Task brief: Please show all lines of the records that include "factors".

Records from a dataset:

--- --- ---

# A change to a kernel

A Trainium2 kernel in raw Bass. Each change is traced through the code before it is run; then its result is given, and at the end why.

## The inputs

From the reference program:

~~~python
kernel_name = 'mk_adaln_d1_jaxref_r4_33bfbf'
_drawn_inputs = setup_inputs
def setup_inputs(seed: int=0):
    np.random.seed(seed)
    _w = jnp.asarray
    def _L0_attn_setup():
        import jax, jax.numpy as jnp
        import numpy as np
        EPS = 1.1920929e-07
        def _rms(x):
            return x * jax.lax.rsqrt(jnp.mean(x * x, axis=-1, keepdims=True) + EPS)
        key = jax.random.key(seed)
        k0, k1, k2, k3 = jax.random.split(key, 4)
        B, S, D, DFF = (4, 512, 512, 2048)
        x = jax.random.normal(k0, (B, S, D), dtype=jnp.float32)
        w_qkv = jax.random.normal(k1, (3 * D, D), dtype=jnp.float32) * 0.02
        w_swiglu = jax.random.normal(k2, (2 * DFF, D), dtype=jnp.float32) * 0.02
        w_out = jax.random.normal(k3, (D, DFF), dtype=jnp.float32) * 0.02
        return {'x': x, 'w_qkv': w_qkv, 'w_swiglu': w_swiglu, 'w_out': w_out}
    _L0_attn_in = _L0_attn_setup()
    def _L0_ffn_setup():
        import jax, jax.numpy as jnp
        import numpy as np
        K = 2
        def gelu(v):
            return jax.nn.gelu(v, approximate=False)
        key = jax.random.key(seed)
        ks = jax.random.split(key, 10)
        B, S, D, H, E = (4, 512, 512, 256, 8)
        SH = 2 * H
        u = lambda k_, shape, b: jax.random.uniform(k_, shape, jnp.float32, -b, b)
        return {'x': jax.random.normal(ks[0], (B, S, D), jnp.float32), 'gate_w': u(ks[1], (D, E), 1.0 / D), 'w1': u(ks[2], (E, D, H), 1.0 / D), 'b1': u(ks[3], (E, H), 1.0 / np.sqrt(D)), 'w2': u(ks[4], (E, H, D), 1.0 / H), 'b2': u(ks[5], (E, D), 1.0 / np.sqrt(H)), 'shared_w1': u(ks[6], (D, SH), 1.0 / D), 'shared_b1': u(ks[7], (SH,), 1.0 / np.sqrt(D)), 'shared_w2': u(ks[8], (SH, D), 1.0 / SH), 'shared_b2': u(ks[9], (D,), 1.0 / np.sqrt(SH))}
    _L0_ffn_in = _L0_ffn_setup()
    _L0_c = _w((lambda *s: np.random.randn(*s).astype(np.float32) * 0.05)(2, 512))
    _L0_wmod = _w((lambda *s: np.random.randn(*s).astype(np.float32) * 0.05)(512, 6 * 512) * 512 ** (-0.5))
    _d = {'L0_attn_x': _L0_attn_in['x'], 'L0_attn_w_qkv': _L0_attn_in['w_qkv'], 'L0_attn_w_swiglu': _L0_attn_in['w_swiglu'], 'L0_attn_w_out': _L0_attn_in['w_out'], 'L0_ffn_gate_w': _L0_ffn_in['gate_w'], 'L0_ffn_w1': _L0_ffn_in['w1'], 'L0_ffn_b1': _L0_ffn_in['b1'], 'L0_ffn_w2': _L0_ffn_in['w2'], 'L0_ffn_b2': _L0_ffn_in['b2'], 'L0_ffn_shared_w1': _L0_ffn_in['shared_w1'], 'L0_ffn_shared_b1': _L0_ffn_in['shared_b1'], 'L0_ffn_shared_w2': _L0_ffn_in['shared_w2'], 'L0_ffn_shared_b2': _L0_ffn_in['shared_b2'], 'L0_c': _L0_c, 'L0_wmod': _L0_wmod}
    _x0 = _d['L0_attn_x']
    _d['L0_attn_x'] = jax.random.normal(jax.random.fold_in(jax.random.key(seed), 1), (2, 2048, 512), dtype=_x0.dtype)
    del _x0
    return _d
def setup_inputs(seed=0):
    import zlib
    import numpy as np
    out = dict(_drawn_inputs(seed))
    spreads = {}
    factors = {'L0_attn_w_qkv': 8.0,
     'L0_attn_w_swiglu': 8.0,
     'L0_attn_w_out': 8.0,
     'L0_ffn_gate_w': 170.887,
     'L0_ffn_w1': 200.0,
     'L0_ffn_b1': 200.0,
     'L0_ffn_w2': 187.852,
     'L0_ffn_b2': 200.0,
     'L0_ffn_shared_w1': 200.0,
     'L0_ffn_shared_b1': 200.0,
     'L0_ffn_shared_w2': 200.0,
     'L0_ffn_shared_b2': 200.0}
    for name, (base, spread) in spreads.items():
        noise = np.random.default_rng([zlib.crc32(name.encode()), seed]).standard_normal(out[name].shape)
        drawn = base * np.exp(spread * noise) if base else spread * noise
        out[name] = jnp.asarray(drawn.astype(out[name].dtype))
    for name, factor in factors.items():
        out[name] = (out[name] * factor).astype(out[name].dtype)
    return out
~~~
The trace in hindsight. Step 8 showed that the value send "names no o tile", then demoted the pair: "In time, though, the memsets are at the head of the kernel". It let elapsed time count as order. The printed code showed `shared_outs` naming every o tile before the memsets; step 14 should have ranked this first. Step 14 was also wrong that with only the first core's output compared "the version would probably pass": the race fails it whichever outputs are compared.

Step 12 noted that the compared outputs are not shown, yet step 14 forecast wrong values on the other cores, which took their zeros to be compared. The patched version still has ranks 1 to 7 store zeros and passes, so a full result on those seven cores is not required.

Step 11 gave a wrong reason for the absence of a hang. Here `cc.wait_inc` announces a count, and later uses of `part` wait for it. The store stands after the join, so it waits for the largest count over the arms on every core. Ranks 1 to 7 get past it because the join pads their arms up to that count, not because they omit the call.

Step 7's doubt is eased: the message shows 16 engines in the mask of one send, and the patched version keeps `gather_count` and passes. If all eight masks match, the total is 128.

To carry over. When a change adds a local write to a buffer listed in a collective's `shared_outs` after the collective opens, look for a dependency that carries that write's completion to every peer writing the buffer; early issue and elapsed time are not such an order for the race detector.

--- --- ---

Task result:
    factors = {'L0_attn_w_qkv': 8.0,
    for name, factor in factors.items():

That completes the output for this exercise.